WSU student displayed Shocker colors on horseback
Aug 7, 2012 4:00 PM | Print
Until this past May, Loyd, a senior in Health Services Management, was Wichita State's only participant in the National Intercollegiate Rodeo Association.
The past academic year was Loyd's last for intercollegiate rodeo eligibility. Before coming to WSU, she competed for three years while she was a student at Pratt Community College.
Now that her college eligibility is over, she plans to continue to ride in the Women's Professional Rodeo Association.
All in the family
Rodeo has been in her family since before she was born.
Loyd began riding horses before she was in kindergarten, and her father, mother, stepmother and older brother have all competed professionally.
When she competed as a student, she wore a vest with WSU's mascot and school name sewn by her grandmother.
During the school year, her day began with homework before riding practice, then she went to classes in the afternoon and evening.
After classes there was usually more practice.

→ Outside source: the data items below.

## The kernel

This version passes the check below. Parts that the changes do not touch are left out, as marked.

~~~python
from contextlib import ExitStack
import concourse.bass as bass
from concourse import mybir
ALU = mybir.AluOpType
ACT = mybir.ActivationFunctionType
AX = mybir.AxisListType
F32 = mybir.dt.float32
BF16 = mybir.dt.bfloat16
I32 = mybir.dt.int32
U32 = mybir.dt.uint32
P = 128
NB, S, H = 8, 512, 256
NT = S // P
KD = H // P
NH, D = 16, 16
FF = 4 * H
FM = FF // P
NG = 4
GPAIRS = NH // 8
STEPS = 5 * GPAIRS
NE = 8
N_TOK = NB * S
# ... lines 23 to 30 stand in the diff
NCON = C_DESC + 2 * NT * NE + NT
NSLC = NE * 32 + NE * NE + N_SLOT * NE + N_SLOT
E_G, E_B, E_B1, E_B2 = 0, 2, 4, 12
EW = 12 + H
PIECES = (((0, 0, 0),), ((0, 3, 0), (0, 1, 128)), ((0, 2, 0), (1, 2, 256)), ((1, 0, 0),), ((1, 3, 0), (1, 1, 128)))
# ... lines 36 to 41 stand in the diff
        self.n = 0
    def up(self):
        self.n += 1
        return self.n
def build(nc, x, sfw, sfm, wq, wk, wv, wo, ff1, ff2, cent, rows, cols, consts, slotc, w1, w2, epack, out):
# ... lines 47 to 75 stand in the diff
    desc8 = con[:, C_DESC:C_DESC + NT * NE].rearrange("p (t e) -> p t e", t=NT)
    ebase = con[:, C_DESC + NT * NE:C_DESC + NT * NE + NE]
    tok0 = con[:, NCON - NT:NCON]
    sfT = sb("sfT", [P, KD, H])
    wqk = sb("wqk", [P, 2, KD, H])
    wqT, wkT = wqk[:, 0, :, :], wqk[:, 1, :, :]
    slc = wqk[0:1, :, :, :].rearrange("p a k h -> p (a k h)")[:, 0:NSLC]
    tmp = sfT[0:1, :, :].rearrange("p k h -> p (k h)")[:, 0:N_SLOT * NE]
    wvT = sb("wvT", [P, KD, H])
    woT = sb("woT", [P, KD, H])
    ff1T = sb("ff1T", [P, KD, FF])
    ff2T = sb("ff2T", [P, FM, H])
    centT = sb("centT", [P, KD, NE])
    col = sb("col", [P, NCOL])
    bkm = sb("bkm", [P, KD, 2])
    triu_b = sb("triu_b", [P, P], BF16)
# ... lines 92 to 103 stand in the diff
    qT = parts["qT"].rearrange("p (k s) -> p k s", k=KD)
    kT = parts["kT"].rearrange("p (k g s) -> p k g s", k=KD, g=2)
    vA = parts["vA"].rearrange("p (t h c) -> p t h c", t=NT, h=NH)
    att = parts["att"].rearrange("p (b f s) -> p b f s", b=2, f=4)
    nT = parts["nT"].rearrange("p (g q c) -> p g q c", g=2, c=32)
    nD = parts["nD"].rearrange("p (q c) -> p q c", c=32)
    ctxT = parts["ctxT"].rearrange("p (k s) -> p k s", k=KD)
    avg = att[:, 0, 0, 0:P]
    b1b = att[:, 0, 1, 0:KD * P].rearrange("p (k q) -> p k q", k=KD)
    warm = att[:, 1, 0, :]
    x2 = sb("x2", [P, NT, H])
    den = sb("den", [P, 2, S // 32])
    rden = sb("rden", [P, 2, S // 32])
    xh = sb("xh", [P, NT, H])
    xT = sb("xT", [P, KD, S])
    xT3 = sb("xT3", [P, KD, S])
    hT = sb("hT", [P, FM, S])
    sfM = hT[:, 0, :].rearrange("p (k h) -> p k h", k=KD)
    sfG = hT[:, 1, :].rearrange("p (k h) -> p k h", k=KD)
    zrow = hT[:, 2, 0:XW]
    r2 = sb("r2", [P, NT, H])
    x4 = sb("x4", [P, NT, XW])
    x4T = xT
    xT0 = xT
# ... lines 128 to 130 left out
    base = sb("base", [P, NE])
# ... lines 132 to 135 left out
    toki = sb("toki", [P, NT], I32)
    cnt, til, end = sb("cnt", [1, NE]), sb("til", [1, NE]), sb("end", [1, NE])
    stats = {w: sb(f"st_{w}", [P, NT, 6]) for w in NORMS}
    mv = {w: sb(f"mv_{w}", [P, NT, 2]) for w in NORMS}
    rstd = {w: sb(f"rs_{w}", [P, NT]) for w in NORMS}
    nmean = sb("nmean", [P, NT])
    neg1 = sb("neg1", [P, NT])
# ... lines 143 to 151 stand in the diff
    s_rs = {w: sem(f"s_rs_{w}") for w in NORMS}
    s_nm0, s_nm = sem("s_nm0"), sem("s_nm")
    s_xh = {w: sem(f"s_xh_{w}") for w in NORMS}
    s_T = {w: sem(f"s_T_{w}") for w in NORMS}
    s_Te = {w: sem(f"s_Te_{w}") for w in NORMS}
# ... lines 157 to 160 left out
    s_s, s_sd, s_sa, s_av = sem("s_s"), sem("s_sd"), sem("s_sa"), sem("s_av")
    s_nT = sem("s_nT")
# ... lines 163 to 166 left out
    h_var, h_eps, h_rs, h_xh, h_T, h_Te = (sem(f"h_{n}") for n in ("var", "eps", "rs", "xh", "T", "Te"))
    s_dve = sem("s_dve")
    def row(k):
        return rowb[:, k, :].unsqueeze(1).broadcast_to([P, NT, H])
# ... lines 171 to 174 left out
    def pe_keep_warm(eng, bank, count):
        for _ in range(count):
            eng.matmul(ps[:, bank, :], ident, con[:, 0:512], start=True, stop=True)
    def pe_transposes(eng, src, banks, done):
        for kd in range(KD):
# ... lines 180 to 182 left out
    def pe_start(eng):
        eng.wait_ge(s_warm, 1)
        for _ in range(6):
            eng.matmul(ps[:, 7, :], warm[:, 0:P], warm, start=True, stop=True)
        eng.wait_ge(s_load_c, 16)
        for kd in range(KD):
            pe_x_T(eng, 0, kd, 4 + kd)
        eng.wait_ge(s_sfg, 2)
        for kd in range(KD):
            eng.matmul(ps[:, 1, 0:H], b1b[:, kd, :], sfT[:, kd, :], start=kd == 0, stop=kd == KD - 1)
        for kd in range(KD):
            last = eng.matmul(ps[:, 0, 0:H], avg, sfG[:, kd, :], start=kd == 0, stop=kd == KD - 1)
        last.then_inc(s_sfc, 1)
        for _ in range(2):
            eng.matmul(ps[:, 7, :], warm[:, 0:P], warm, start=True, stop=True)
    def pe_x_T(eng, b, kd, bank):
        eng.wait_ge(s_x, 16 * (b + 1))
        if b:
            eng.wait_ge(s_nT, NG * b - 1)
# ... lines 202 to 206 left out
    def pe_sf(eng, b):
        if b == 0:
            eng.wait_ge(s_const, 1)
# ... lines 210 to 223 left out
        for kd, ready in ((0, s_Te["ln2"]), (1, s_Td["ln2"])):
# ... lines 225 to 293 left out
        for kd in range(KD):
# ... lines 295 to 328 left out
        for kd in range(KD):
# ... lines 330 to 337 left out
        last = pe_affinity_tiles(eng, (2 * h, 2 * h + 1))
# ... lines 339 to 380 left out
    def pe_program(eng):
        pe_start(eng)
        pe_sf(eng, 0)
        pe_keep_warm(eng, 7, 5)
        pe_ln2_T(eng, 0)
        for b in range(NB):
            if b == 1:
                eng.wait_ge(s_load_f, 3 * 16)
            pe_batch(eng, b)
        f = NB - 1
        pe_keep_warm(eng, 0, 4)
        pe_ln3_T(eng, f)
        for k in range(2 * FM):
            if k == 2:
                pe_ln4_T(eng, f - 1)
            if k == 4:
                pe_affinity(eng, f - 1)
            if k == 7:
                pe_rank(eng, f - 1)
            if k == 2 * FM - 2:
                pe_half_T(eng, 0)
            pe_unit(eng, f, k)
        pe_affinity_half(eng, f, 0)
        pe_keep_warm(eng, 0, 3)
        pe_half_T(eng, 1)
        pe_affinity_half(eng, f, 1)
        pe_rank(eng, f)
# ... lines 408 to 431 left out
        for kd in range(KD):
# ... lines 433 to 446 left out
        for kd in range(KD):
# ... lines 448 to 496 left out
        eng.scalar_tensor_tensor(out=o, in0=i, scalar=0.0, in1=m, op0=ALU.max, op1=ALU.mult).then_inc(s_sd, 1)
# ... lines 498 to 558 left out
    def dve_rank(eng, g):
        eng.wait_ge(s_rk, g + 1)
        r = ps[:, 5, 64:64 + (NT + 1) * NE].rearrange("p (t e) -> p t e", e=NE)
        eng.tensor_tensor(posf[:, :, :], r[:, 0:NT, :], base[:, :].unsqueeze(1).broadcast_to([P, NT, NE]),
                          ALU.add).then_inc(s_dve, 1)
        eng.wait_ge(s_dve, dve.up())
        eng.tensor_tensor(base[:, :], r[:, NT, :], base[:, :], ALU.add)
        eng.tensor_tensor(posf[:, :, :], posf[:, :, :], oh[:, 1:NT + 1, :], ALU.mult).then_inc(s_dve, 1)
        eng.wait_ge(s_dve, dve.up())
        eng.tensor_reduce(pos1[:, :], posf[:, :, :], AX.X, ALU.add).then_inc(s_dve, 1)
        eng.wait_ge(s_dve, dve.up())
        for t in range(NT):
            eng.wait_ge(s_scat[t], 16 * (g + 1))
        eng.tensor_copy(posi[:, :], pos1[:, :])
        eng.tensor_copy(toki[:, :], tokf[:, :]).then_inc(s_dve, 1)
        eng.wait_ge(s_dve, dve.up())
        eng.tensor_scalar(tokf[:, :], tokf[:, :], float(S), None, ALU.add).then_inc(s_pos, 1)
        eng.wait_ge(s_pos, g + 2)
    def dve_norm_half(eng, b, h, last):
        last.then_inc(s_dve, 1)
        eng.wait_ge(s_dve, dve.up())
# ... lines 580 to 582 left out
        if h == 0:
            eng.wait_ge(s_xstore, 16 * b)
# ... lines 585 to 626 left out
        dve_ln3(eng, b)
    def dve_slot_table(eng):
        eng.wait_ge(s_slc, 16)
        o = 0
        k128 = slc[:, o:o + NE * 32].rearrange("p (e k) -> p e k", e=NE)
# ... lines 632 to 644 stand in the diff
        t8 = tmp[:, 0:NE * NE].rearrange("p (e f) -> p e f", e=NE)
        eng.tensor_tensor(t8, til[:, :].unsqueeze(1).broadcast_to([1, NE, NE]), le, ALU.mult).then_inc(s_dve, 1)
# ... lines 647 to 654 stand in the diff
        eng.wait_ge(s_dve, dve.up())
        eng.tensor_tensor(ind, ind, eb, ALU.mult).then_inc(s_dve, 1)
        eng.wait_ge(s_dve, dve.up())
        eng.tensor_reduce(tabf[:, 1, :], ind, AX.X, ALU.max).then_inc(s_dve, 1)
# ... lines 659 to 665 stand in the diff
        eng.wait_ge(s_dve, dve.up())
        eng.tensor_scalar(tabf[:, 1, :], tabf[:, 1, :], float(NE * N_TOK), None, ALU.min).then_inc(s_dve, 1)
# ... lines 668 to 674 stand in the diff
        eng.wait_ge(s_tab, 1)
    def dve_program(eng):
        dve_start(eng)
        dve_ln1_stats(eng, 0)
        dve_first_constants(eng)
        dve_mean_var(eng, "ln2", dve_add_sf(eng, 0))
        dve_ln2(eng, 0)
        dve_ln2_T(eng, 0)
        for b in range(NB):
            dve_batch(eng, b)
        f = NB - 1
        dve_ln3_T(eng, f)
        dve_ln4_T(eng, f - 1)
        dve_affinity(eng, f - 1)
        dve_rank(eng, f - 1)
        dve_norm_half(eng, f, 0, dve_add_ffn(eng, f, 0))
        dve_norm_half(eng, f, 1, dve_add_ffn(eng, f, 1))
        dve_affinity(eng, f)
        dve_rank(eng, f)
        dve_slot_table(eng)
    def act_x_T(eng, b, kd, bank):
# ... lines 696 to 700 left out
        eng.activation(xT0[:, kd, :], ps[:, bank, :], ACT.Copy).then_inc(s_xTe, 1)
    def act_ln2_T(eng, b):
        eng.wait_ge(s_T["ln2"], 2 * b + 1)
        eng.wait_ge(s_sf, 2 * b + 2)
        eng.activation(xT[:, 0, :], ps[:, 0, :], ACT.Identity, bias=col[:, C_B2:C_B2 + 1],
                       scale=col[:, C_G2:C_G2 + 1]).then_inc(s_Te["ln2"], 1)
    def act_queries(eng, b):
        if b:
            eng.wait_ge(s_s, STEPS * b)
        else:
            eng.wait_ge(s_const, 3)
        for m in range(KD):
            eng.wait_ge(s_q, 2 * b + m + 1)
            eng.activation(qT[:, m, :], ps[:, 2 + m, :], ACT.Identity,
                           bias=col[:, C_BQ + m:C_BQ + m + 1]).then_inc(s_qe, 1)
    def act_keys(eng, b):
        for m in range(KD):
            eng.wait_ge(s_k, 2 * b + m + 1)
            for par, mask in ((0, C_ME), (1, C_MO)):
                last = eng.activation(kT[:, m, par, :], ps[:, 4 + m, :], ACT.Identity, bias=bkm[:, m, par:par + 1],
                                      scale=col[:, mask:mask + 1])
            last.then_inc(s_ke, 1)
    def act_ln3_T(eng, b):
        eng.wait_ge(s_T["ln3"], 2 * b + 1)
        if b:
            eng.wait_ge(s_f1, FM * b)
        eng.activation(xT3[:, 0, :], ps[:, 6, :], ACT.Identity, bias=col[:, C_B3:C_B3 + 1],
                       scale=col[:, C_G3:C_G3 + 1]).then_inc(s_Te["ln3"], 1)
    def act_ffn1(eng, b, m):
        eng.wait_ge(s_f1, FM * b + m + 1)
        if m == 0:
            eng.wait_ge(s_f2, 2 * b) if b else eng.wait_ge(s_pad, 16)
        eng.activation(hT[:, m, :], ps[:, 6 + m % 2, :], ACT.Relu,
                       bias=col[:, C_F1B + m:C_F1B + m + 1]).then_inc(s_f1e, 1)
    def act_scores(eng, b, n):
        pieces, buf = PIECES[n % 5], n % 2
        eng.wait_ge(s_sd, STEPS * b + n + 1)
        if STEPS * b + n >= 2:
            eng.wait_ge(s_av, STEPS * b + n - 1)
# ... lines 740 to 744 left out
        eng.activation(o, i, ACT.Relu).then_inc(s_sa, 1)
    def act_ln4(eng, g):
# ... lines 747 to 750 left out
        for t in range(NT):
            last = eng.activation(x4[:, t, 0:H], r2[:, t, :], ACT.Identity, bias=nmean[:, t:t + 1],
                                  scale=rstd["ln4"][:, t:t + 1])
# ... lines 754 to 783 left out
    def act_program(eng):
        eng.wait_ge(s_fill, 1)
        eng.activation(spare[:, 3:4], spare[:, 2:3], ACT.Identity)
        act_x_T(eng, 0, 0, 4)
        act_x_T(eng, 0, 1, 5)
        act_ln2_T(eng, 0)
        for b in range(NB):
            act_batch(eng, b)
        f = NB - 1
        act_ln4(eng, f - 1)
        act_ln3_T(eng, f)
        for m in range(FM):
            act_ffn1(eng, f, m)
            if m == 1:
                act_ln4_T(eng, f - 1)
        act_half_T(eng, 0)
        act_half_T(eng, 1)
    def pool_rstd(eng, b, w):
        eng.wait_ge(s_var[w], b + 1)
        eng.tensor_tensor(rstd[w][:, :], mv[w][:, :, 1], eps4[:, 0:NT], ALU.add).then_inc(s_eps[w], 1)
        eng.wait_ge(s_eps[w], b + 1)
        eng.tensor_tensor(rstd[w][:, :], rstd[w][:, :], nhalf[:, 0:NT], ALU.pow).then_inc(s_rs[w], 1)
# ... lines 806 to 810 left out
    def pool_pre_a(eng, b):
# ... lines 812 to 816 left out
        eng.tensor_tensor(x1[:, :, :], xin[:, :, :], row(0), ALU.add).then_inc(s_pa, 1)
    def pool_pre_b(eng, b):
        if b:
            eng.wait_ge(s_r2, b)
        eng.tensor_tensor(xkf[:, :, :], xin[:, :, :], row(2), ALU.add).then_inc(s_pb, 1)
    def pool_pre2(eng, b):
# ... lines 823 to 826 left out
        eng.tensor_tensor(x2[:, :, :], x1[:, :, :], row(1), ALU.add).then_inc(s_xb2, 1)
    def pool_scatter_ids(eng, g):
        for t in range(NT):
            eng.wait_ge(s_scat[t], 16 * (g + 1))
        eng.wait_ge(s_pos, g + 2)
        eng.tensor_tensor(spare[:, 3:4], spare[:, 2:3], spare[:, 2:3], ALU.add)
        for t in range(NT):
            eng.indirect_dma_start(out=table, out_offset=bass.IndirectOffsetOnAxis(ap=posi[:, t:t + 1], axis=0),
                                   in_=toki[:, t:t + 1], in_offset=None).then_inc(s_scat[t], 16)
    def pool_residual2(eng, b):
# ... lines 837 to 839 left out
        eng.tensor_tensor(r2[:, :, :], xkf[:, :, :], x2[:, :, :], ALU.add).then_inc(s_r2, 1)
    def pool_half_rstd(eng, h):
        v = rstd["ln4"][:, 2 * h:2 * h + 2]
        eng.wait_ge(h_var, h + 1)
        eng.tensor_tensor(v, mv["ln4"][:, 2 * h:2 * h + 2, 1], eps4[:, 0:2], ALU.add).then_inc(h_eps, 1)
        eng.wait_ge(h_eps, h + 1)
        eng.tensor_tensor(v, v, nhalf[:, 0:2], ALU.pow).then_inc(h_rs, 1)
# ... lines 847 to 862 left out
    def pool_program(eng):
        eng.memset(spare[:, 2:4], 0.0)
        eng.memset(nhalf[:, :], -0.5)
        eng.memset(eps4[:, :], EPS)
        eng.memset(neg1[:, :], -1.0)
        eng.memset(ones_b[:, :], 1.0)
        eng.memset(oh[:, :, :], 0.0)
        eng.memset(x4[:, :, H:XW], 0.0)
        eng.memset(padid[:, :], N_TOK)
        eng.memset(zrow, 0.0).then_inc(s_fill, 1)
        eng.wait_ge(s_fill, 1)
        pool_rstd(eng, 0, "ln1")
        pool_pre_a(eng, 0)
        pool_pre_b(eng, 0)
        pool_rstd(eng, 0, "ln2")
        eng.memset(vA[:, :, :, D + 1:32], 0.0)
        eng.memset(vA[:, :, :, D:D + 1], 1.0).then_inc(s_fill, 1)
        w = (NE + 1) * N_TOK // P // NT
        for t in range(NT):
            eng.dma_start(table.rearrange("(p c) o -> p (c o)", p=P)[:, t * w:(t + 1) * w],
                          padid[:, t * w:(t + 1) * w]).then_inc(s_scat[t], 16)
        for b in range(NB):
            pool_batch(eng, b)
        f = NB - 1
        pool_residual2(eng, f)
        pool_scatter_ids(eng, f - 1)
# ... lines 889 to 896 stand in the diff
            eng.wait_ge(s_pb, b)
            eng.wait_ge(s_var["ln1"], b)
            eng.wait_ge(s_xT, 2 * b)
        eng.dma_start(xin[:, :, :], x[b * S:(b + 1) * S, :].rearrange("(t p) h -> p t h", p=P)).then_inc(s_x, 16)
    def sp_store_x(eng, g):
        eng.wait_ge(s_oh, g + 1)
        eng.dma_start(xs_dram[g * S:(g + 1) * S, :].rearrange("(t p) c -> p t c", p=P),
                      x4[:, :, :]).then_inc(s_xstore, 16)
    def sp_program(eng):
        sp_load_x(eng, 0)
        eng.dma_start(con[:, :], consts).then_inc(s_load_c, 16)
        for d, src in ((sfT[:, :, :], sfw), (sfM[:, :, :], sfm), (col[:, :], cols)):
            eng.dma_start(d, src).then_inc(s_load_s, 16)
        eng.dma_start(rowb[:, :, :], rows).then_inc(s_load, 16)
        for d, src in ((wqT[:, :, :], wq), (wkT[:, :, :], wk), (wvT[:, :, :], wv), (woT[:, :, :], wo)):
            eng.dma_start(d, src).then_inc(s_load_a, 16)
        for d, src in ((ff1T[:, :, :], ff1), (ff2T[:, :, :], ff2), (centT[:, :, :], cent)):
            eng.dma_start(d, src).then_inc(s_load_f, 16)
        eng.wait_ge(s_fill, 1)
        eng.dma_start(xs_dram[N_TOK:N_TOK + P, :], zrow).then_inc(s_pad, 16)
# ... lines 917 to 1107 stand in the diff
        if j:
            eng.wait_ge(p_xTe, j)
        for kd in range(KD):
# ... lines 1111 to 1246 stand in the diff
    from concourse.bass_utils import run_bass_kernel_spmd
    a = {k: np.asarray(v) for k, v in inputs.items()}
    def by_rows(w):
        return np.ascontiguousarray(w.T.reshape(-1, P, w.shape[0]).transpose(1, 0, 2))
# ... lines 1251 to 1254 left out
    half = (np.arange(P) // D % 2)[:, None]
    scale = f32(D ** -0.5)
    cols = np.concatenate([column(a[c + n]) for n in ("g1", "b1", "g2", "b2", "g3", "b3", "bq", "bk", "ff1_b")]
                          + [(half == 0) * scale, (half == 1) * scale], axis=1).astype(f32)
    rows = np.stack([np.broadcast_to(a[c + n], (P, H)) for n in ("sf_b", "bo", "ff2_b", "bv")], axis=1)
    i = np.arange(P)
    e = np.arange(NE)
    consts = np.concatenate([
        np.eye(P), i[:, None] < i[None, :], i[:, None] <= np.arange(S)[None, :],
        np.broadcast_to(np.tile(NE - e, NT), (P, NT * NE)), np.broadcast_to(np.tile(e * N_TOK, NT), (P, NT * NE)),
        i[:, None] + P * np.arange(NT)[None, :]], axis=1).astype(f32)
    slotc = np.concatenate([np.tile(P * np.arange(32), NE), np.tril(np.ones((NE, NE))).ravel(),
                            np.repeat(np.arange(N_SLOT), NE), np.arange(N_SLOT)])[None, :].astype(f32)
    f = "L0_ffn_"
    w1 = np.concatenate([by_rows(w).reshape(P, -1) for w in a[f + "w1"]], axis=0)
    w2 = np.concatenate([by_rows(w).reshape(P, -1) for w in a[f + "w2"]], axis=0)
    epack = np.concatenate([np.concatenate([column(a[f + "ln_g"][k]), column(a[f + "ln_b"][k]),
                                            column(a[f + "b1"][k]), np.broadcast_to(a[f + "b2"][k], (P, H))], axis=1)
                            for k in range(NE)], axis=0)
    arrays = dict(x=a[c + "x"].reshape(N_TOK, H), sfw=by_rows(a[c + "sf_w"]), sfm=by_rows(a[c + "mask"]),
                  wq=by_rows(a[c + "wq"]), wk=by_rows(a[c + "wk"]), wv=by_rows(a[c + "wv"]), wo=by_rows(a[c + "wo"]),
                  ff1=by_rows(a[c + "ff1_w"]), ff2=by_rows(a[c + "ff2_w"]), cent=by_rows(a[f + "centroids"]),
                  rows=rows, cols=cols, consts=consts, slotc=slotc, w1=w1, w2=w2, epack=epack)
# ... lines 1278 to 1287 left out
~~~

Loyd typically rode between two and three hours a day.
The costs for practice, care of her horses and travel expenses for competitions were covered by Loyd and her family.

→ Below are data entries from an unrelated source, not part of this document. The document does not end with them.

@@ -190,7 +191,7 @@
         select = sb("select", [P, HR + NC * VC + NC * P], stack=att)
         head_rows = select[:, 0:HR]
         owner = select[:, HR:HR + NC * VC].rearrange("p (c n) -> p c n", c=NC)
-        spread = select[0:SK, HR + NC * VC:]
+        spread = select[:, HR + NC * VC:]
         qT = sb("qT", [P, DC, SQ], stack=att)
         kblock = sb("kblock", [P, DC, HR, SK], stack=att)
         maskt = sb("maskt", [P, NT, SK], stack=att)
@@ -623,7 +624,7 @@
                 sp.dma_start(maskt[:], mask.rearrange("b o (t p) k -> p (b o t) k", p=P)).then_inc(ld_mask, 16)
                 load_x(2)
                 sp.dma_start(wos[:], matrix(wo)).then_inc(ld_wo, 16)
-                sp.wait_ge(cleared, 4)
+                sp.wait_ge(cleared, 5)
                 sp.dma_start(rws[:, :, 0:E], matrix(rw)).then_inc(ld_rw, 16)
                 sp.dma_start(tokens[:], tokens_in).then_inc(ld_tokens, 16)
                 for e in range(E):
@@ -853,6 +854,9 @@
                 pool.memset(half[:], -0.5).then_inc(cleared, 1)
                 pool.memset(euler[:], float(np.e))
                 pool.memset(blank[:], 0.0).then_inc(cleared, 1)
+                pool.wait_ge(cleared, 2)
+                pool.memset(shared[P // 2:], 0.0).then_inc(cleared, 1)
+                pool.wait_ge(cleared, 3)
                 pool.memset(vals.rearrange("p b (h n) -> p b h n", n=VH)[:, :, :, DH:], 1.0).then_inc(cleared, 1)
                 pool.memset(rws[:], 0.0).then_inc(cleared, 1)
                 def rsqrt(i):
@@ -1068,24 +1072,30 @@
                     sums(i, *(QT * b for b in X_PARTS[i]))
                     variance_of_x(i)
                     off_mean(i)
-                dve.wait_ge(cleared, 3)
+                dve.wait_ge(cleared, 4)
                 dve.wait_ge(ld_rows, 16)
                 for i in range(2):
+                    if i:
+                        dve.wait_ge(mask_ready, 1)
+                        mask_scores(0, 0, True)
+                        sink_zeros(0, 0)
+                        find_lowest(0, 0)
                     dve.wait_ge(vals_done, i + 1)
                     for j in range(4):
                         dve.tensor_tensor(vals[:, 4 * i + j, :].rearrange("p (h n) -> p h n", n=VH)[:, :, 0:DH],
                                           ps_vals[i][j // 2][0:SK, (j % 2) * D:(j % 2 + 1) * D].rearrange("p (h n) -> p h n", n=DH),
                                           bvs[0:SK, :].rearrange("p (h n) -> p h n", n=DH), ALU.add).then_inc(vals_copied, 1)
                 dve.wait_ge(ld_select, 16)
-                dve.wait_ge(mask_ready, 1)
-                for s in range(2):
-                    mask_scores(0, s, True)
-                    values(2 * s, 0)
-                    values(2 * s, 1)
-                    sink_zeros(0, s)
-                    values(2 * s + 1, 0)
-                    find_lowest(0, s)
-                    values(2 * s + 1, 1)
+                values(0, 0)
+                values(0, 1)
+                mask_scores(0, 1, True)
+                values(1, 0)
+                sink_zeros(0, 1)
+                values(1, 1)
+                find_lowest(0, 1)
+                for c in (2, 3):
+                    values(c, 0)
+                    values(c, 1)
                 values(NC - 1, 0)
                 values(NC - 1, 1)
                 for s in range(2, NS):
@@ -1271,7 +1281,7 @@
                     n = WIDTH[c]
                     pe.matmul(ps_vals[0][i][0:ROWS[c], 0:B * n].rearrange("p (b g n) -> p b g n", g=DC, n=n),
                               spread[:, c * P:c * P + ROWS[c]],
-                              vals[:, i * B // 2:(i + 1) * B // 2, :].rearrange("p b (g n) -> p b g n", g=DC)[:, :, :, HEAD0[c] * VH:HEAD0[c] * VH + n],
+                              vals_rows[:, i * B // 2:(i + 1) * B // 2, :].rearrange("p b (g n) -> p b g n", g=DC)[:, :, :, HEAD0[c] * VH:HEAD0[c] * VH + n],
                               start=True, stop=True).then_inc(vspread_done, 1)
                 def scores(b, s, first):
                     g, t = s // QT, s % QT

Even though she has been competing for many years, Loyd has never been seriously injured, although at 21 years old a tendon in her right shoulder is starting to show overuse from roping practice.
Loyd competes in both breakaway roping and barrel racing.
Breakaway roping is similar to cattle roping, except that the rider does not tie the calf's legs. The rider's rope is tied to the saddle by a light string, which breaks away after the calf is roped.
"Barrel racing is when you run a cloverleaf pattern around barrels in the arena," she said. In the event, riders follow a path around obstacles in the ring, performing a combination of left and right turns.
Scoring in both events is based on the time it takes for the rider to finish.
"I'm addicted to breakaway roping," she said. "I always think of rodeoing like gambling. I don't like to gamble at casinos, so instead I just enter rodeos."